Constantine Hijacks Christ



DaVinci Code by Dan Brown, Excerpts

Three centuries after the crucifixion of Jesus Christ, Christ’s followers had multiplied exponentially. Christians and pagans began warring, and the conflict grew to such proportions that it threatened to rend Rome in two. In Constantine’s day, Rome’s official religion was sun worship – the cult of Sol Invictus, or the Invincible Sun – and Constantine was its head priest. Unfortunately for him, a growing religious turmoil was gripping Rome. Constantine decided something had to be done. In 325 AD, he decided to unify Rome under a single religion, Christianity. Historians still marvel at the brilliance with which Constantine converted the sun-worshipping pagans to Christianity.

To rewrite the history books, Constantine commissioned and financed a new Bible, which omitted those gospels that spoke of Christ’s human traits and embellished those gospels that made Him godlike. More than eighty gospels were considered for the New Testament, and yet only a relative few were chosen for inclusion – Mathew, Mark, Luke, and John among them. The earlier gospels were outlawed, gathered up, and burned. Any gospels that described earthly aspects of Jesus’ life were omitted from the Bible.

As part of the Vatican’s campaign to eradicate pagan religions and convert the masses to Christianity, the Church launched a smear campaign against the pagan gods and goddesses, recasting their divine symbols as evil. The newly emerging power took over the existing symbols and degraded them over time in an attempt to erase their meaning. In the battle between the pagan symbols and Christian symbols, the pagans lost; Poseidon’s trident became the devil’s pitchfork, the wise crone’s pointed hat became the symbol of a witch, and Venus’s pentacle became a sign of the devil. The symbolism of the pentacle has been distorted over the millennia through bloodshed.

Nothing in Christianity is original. By fusing pagan symbols, dates, and rituals into the growing Christian tradition, he created a kind of hybrid religion that was acceptable to both parties. The pre-Christian God Mithras – called the Son of God and the Light of the World – was born on December 25, died, and buried in a rock tomb, and then resurrected in three days. December 25 is also the birthday of Osiris, Adonis, and Dionysus. The newborn Krishna was presented with gold, frankincense, and myrrh. Even Christianity’s weekly holy day was stolen from the pagans. Originally Christianity honored the Jewish Sabbath of Saturday, but Constantine shifted it to coincide with the pagan’s veneration day of the sun – Sunday.

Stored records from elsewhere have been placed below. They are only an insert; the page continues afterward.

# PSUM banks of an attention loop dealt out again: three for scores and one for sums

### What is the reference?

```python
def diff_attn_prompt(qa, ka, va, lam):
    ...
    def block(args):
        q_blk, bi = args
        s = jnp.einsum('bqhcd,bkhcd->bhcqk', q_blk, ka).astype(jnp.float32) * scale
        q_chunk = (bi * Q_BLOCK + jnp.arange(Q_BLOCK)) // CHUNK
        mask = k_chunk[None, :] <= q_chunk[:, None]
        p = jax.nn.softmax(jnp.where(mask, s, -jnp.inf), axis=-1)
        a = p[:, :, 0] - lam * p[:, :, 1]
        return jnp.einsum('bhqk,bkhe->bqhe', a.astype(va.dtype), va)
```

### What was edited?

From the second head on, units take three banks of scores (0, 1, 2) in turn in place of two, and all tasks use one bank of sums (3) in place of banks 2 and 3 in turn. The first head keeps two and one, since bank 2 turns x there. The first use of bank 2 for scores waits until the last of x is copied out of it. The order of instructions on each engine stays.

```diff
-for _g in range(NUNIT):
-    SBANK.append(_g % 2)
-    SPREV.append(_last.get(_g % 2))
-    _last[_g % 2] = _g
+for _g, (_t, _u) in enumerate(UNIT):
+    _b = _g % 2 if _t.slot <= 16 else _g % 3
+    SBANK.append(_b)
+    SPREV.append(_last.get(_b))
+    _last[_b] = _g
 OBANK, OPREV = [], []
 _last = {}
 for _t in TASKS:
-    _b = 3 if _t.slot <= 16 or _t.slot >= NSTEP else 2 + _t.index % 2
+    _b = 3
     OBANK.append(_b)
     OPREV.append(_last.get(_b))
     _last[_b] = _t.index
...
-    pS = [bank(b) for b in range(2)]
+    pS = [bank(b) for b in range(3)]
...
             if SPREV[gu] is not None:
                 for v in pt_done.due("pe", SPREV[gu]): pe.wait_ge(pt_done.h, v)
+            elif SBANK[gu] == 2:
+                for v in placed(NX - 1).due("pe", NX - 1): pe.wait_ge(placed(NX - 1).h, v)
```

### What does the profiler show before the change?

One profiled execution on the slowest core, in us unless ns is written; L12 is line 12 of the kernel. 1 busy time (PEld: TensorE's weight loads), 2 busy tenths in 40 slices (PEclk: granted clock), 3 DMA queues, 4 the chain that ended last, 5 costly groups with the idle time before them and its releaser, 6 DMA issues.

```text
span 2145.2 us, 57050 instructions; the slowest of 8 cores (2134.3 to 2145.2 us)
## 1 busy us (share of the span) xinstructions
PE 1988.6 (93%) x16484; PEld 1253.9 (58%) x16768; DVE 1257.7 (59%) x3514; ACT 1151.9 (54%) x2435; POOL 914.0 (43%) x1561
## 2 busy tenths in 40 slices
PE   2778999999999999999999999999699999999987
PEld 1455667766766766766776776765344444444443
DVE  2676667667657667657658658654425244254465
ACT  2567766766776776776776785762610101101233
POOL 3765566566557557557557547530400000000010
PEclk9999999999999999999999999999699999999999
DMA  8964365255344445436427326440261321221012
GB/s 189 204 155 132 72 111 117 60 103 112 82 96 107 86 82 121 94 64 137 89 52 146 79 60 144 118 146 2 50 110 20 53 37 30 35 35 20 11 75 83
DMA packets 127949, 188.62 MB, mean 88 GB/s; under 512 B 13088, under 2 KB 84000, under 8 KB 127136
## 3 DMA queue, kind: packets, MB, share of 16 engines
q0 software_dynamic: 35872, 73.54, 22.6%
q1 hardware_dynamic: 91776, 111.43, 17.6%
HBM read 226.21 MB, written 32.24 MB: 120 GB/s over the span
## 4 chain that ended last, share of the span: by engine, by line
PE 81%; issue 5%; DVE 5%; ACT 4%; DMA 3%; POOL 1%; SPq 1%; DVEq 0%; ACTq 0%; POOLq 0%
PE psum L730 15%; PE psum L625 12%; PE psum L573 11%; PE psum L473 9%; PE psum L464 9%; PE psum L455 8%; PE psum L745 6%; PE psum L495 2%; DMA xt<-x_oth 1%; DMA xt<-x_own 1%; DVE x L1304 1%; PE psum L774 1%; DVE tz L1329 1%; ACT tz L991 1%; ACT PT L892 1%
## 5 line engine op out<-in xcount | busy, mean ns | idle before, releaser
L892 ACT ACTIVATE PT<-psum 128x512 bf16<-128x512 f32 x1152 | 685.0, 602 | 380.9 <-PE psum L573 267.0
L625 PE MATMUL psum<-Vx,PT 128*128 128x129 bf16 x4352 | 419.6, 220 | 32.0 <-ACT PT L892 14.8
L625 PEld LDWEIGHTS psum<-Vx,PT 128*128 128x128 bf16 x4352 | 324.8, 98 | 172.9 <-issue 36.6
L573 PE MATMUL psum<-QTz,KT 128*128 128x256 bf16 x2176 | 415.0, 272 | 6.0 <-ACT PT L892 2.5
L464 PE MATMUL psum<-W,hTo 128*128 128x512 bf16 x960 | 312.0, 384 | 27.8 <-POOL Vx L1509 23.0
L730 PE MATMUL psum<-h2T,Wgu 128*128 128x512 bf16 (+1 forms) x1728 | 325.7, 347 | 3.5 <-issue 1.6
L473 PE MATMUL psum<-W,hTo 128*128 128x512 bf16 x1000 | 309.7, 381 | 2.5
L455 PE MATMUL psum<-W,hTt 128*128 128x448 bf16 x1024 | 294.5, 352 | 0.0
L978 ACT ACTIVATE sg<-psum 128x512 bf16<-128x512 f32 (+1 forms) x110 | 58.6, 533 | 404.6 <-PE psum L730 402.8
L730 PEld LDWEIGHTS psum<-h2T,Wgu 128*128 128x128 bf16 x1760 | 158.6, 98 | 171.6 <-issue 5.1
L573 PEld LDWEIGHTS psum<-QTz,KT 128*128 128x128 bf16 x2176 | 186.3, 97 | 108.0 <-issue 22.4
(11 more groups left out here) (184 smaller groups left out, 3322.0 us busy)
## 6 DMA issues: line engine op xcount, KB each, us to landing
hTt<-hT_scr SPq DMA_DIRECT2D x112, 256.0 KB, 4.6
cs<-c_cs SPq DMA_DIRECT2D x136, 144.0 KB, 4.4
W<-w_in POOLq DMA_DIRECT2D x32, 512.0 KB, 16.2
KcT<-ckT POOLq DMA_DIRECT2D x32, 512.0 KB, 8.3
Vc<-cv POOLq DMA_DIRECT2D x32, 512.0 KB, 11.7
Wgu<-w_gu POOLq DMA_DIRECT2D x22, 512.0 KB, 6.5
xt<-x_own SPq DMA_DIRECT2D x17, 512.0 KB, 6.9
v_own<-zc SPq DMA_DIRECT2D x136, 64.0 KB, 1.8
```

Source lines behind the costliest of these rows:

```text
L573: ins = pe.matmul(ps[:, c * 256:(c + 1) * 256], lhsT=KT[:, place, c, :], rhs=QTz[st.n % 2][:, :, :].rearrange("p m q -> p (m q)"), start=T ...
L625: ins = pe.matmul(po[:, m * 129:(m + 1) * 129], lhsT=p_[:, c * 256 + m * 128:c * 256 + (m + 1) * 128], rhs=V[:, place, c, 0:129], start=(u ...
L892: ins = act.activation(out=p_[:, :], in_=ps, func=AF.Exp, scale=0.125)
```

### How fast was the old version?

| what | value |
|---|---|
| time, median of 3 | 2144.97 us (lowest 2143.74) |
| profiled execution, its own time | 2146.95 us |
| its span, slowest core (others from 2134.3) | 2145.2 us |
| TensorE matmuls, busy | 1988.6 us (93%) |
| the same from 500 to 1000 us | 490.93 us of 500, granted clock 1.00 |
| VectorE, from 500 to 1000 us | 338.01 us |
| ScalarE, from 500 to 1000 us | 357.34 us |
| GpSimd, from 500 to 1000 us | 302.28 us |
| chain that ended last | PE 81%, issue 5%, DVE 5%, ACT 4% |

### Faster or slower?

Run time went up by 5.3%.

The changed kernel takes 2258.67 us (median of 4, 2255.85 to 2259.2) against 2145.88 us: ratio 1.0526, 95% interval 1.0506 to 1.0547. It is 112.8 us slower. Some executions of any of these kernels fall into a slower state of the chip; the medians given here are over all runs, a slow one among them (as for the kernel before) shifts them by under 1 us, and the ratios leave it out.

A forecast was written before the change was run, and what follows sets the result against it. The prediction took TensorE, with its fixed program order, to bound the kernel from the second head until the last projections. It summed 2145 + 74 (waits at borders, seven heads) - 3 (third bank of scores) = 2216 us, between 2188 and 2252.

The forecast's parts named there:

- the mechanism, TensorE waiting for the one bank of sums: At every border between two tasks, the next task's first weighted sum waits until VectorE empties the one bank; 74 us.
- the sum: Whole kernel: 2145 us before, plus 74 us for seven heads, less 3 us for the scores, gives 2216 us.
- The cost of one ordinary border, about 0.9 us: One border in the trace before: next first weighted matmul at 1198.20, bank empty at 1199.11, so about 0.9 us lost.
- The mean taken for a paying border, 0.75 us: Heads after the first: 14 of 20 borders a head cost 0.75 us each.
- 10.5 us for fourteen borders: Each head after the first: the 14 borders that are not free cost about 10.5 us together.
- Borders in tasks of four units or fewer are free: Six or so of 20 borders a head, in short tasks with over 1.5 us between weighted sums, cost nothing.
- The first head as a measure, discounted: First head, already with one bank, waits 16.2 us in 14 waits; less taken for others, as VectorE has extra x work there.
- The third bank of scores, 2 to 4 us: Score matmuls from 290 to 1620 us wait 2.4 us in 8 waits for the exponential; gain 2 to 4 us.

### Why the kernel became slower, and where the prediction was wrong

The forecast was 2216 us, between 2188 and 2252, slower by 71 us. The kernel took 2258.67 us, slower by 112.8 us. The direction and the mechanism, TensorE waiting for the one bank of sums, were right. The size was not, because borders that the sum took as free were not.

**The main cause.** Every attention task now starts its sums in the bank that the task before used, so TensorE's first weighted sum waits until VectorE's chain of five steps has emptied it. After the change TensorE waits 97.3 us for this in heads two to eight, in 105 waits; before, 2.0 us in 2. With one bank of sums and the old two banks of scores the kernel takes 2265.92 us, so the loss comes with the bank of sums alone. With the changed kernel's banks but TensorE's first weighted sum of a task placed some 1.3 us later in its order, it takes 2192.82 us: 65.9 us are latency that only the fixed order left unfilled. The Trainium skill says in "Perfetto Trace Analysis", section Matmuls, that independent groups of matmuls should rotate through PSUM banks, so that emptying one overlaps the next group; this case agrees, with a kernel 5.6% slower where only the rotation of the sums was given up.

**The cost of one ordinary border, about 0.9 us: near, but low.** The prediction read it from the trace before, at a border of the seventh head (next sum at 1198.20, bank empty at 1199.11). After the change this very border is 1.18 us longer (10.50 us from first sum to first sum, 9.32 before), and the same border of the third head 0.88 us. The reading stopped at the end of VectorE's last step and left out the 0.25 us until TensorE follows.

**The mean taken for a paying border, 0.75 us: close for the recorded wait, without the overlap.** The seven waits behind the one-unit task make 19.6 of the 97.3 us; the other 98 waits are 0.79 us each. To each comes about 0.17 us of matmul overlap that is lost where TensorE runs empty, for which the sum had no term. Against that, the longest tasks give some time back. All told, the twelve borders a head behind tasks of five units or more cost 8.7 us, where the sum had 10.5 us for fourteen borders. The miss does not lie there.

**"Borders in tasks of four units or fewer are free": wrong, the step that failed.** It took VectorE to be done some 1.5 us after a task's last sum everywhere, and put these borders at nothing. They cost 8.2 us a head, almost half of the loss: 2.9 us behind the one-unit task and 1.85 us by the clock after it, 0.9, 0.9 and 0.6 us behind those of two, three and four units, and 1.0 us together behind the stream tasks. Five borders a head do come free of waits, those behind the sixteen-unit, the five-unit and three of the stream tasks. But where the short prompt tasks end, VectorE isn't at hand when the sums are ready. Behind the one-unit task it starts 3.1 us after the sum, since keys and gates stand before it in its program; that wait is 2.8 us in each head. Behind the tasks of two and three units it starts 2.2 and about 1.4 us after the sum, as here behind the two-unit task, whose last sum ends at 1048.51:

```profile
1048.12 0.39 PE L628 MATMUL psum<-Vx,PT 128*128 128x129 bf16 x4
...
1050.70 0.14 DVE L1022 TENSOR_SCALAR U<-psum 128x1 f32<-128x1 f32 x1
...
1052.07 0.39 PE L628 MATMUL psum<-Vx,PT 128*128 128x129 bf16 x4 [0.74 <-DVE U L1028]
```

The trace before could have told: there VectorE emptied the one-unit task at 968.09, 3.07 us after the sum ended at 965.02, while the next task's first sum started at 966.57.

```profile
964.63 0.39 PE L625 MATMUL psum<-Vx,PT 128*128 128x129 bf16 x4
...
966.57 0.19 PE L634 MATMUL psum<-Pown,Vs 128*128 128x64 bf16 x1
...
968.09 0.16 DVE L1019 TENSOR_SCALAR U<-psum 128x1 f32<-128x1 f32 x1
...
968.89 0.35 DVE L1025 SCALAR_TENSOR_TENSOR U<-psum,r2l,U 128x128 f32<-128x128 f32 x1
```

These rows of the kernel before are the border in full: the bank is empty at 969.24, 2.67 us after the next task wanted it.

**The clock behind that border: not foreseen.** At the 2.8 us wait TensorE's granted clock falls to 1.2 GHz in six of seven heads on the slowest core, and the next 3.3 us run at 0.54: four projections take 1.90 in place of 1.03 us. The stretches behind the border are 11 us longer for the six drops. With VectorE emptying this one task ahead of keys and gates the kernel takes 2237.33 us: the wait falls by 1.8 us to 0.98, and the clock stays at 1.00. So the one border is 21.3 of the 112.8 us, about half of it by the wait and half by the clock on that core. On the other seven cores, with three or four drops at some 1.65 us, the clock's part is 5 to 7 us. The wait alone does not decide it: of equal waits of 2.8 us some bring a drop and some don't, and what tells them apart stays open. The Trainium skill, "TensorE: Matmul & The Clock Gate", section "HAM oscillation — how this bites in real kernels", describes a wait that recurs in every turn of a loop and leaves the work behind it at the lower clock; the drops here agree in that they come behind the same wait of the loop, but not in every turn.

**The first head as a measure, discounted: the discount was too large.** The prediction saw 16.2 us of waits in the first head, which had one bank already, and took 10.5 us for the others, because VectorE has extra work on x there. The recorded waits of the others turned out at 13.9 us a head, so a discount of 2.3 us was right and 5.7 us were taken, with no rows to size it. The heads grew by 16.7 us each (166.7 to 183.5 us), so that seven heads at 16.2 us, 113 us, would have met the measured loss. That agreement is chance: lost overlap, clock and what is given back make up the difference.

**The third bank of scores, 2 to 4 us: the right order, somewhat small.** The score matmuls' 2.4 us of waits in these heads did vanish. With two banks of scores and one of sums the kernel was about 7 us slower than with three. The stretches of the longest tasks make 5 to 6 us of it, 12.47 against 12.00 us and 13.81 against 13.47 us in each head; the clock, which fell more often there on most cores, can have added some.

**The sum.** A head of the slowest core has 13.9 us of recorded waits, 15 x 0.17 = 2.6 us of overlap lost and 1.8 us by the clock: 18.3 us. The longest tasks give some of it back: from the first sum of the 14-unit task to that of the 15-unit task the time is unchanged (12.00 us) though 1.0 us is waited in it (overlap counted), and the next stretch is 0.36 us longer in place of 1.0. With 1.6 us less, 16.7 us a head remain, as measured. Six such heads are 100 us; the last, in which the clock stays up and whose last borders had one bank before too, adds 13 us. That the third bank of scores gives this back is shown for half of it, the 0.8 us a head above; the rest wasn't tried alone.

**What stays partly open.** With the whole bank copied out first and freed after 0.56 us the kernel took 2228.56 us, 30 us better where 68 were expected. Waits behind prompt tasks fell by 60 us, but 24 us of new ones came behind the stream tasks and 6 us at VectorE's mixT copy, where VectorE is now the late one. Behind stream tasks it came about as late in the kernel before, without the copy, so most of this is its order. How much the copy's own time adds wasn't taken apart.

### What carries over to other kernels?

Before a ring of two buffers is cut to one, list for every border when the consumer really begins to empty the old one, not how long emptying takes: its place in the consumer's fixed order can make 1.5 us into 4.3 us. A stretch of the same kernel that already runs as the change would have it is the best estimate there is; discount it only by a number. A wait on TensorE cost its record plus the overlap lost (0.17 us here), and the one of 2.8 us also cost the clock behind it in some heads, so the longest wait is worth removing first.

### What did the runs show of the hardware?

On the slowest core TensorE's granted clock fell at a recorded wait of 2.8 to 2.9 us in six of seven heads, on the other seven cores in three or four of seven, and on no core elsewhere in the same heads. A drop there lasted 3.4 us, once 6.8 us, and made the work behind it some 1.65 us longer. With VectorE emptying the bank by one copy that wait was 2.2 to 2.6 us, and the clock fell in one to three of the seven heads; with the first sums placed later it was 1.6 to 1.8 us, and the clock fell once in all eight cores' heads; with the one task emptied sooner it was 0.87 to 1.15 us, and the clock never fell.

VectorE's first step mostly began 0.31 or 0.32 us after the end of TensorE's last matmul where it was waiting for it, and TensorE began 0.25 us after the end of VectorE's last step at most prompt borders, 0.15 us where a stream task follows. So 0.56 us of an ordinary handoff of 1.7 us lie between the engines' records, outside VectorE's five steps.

Egyptian sun disks became the halos of Catholic saints. Pictograms of Isis nursing her miraculously conceived son Horus became the blueprint for our modern images of the Virgin Mary nursing Baby Jesus. And virtually all the elements of the Catholic ritual – the miter, the altar, the doxology, and communion, the act of “God-eating” – were taken directly from earlier pagan mystery religions.

So strong was the Church’s fear of those who lived in the rural villes that the once innocuous word for “villager” – villain – came to mean a wicked soul. The term pagan became synonymous with devil worship – a gross misconception.